This is the second and final installment in a First Draft investigation into how an anti-Muslim influence operation in India hijacked conversations about Israel and Palestine. The previous piece focused on the content of the network, prominent narratives and the context of Islamophobia in India

Last month, as violence escalated in Israel and Palestine, the hashtag #UnitedAgainstJehad trended, sparked by an open call to propel an anti-Muslim narrative to prominence. 

An analysis of the network of accounts behind the campaign has revealed some key tactics that were used to spread Islamophobia online, exploiting the conflict while targeting India’s minority Muslim community. 
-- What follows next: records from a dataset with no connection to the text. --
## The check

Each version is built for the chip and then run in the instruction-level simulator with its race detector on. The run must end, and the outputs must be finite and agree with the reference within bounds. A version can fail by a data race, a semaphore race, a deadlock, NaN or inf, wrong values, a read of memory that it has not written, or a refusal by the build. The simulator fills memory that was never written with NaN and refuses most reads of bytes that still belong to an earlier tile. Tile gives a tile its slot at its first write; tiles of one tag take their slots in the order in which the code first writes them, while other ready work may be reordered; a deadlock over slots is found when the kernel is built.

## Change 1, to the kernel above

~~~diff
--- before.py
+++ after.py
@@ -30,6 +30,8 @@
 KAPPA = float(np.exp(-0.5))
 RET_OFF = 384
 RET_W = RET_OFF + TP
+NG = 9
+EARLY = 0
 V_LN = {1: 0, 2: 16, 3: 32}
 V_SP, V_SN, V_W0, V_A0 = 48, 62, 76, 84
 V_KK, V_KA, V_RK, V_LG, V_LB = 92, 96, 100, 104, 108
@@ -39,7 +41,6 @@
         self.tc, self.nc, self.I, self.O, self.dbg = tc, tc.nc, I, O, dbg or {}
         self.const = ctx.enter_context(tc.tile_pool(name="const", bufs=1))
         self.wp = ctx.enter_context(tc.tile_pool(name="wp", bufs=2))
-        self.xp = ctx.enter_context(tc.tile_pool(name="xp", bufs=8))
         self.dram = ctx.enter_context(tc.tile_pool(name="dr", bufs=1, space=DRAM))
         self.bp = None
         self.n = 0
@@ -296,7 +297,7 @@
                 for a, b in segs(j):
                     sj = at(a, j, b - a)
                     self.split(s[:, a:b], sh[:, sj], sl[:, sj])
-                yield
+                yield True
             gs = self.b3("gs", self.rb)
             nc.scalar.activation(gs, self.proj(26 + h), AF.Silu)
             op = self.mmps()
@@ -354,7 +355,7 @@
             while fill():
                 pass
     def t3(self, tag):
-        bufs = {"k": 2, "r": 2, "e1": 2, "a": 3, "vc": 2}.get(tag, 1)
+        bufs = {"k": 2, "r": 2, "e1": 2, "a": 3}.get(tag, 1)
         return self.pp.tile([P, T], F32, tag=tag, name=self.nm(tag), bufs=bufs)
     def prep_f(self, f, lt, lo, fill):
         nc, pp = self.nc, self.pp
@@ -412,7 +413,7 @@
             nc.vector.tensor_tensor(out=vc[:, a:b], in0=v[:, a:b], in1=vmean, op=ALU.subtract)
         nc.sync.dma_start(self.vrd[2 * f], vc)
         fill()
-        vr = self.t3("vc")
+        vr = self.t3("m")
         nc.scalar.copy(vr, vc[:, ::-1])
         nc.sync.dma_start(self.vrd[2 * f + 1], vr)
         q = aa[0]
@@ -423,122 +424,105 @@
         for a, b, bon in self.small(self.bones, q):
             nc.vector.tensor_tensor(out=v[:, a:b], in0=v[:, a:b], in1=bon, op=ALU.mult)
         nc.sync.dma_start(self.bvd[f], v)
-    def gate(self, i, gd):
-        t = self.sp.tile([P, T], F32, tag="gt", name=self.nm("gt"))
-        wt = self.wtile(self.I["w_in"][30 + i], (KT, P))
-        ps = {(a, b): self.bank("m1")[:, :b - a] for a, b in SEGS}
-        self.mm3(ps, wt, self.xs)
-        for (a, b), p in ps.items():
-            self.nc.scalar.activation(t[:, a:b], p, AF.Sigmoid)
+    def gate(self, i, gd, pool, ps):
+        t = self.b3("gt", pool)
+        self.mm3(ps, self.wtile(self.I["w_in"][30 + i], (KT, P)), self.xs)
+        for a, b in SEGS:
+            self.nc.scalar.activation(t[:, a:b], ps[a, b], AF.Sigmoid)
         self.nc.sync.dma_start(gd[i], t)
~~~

First Draft used Twitter’s API to scrape more than 6,000 tweets that were posted over a six-day period and which produced nearly 70,000 interactions on the platform. We created multiple visualizations to depict the relationship between accounts using the hashtag and the complexity of the network; you can learn more about network visualizations here

Here are some key takeaways that emerged from the analysis:

  • Demonstrating inauthentic behavior on social media is complicated. There are no unique definitions and metrics experts agree on, and influence campaigns can often include a mix of deliberately manipulative tactics and organic social media activity. 
  • However, there are some reliable indicators of manipulation. The accounts in the network we uncovered showed signs of coordinated efforts to manipulate Twitter traffic, both in the content of the tweets and in unusual patterns of activity.
  • A qualitative analysis demonstrated the consistency of harmful messaging. 
  • Numerous images and memes used within the network referenced controversial historical events and had been previously shared by Hindu nationalist communities online.

The timeline

At the very beginning of our dataset, the first post by the Twitter account @Randm_indianguy kicked off the campaign May 12 at 2:57 p.m. GMT. 
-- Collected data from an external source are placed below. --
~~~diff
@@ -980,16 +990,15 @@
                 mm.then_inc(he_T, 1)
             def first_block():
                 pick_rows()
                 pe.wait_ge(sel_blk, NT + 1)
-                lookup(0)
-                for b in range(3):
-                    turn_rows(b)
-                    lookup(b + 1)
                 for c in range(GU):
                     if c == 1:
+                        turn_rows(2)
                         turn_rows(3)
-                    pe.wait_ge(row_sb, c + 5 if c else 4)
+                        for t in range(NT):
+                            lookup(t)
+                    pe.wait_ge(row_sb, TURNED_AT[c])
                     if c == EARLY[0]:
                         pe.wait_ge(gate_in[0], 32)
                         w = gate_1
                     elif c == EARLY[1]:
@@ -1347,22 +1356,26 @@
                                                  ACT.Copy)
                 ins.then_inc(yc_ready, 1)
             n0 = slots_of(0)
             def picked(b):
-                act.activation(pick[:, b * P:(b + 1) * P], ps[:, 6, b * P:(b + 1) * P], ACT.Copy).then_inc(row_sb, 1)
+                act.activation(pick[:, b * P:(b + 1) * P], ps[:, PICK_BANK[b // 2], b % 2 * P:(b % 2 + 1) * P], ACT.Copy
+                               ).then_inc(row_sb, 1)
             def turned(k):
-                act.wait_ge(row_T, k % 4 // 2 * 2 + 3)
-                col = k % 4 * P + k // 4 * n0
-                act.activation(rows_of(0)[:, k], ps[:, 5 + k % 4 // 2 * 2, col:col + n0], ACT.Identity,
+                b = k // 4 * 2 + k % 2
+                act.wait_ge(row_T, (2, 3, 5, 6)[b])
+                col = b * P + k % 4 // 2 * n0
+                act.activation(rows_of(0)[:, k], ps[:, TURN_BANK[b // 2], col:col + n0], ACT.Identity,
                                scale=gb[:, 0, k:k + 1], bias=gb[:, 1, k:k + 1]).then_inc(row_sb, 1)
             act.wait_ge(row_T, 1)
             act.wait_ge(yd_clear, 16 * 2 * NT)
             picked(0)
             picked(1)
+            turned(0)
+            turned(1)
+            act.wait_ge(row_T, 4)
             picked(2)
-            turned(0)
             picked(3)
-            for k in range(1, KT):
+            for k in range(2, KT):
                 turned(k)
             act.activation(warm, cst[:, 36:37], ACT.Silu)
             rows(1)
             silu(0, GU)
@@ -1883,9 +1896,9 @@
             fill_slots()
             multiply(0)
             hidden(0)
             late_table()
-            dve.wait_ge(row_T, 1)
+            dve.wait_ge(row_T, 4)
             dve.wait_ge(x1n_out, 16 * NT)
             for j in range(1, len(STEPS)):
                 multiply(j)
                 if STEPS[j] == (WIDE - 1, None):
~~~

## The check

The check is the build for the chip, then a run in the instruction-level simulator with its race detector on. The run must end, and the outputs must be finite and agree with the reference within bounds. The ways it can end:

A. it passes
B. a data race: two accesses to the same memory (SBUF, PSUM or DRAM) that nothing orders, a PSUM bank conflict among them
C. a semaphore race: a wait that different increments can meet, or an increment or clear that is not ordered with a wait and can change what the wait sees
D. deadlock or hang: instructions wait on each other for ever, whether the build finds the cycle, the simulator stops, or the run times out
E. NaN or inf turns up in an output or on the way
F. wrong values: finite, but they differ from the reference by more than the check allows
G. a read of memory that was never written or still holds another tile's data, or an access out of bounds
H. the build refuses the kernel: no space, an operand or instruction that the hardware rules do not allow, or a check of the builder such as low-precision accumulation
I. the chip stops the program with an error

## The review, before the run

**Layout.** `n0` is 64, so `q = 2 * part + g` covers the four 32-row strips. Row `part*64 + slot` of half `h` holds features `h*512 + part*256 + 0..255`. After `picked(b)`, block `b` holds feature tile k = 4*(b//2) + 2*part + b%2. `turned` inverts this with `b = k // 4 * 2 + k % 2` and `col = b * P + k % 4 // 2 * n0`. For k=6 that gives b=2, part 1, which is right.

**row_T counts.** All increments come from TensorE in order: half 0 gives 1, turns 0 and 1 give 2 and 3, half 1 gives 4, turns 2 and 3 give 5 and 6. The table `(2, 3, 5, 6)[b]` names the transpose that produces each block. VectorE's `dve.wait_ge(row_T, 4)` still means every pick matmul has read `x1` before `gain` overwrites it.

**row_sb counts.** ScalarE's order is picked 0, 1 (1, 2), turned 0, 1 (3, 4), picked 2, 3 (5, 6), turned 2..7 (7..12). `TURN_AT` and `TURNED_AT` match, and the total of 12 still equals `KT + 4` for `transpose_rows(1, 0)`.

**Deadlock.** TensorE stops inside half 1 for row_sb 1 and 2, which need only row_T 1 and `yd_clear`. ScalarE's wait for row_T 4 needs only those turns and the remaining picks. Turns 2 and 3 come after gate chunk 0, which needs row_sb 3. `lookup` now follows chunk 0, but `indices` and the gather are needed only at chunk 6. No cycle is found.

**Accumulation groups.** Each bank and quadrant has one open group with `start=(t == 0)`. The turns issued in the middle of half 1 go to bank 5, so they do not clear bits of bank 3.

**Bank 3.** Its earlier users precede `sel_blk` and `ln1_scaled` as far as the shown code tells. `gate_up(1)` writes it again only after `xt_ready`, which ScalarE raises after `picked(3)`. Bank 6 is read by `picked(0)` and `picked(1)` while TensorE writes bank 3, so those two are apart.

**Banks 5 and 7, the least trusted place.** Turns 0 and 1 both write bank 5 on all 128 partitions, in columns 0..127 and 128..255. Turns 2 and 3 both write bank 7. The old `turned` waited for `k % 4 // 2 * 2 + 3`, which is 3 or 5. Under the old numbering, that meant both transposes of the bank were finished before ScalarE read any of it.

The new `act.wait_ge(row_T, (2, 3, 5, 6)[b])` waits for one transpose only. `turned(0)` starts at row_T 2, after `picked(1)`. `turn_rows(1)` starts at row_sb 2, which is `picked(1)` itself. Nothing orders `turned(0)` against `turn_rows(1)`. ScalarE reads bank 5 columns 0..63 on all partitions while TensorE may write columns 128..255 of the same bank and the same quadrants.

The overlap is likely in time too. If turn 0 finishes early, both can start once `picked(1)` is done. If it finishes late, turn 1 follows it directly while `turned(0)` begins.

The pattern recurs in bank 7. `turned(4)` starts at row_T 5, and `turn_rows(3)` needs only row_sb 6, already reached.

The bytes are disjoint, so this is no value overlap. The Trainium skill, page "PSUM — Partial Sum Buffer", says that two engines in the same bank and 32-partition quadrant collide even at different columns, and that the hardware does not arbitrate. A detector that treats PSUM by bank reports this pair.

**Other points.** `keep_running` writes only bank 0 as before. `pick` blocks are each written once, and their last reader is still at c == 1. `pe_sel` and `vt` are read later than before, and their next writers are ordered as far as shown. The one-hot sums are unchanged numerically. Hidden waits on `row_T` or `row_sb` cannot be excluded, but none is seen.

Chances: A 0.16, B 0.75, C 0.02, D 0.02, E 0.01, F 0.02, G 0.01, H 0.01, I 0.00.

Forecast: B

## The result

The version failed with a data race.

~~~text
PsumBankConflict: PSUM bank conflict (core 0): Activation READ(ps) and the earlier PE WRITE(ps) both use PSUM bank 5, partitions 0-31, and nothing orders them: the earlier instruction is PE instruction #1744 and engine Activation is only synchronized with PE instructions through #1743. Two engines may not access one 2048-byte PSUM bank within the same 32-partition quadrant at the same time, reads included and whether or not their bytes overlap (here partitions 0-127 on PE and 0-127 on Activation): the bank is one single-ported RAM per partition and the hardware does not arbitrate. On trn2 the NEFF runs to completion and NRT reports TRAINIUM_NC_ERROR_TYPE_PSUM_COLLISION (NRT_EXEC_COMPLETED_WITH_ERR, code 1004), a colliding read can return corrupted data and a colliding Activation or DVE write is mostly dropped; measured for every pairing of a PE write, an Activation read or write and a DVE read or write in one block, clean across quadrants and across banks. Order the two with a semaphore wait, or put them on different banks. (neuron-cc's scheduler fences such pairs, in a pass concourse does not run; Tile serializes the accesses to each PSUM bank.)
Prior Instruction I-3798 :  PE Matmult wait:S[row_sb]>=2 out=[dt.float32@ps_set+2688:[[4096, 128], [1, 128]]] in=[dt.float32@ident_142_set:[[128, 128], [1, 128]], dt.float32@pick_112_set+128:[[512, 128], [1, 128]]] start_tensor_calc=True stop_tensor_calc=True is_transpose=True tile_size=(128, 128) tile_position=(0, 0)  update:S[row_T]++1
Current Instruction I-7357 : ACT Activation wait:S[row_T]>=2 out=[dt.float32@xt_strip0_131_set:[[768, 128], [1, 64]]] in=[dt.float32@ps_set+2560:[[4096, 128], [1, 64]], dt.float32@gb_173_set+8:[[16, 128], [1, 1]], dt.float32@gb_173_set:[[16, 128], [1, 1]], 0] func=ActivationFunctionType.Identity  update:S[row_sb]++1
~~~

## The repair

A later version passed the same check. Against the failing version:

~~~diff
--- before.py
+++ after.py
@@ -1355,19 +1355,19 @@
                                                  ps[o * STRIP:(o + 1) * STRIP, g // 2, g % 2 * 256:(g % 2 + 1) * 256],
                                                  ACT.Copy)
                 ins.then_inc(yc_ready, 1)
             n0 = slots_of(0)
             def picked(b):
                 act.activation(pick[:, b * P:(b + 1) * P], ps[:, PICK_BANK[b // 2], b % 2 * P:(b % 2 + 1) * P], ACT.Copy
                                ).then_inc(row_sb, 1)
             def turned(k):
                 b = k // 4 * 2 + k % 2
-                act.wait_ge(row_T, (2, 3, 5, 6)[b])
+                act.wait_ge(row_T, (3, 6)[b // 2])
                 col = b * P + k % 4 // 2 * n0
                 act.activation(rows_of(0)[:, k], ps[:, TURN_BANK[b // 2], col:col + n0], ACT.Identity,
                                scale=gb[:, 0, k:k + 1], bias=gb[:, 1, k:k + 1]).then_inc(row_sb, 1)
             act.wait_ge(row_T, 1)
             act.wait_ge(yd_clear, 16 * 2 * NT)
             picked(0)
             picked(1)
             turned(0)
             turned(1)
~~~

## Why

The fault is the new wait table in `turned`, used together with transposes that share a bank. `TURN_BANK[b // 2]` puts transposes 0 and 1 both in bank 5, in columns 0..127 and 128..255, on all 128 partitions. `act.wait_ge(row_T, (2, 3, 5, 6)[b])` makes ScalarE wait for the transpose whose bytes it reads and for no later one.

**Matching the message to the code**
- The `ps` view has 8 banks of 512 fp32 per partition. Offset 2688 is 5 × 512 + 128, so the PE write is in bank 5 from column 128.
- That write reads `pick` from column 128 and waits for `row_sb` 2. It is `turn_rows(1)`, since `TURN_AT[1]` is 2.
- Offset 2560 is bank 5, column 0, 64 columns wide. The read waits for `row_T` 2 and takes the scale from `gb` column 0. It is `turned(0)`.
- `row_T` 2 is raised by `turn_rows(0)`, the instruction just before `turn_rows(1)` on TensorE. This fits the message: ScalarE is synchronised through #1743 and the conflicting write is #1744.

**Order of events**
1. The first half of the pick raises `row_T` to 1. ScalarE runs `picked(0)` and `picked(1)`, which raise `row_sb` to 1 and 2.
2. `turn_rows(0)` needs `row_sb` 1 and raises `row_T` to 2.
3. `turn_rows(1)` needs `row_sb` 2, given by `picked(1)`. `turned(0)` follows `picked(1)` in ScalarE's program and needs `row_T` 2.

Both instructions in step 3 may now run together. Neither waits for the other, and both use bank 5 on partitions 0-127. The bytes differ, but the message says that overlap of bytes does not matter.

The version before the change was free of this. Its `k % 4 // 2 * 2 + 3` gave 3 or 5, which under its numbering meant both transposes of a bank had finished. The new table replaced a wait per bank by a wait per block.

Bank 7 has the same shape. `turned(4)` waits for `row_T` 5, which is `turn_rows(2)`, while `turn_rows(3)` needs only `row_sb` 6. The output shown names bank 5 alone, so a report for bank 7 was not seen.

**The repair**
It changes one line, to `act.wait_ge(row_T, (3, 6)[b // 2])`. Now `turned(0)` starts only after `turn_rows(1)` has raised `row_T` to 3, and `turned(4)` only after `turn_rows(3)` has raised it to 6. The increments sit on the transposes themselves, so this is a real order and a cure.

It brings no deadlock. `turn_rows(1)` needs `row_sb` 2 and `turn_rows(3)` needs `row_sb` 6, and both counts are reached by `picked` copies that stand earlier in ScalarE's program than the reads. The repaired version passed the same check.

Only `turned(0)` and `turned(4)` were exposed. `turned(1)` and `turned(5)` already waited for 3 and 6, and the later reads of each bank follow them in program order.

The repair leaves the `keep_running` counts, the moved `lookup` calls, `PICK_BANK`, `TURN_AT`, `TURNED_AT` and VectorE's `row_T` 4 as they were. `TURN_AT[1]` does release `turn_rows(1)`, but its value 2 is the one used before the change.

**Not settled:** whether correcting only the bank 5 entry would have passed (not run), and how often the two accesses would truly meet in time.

The hashtag took off quickly; over the course of two hours, it was tweeted and retweeted 500 times. Twenty-four hours later, it had appeared 45,000 times. 

On May 13 at 3 p.m. GMT, the hashtag reached its highest volume of activity: a spike of 18,784 tweets and retweets in an hour. Almost as quickly as it emerged, the hashtag’s activity then sharply deflated. 

Indicators of inauthenticity

So what were the main factors that made the hashtag spread so widely so quickly? 

There are reasons to be cautious before attributing suspicious online activity to a “bot,” as we noted in a 2019 essay: Accounts may in reality be operated by people pushing a political agenda. What’s more, researchers often disagree about the criteria for labeling activity as inauthentic. 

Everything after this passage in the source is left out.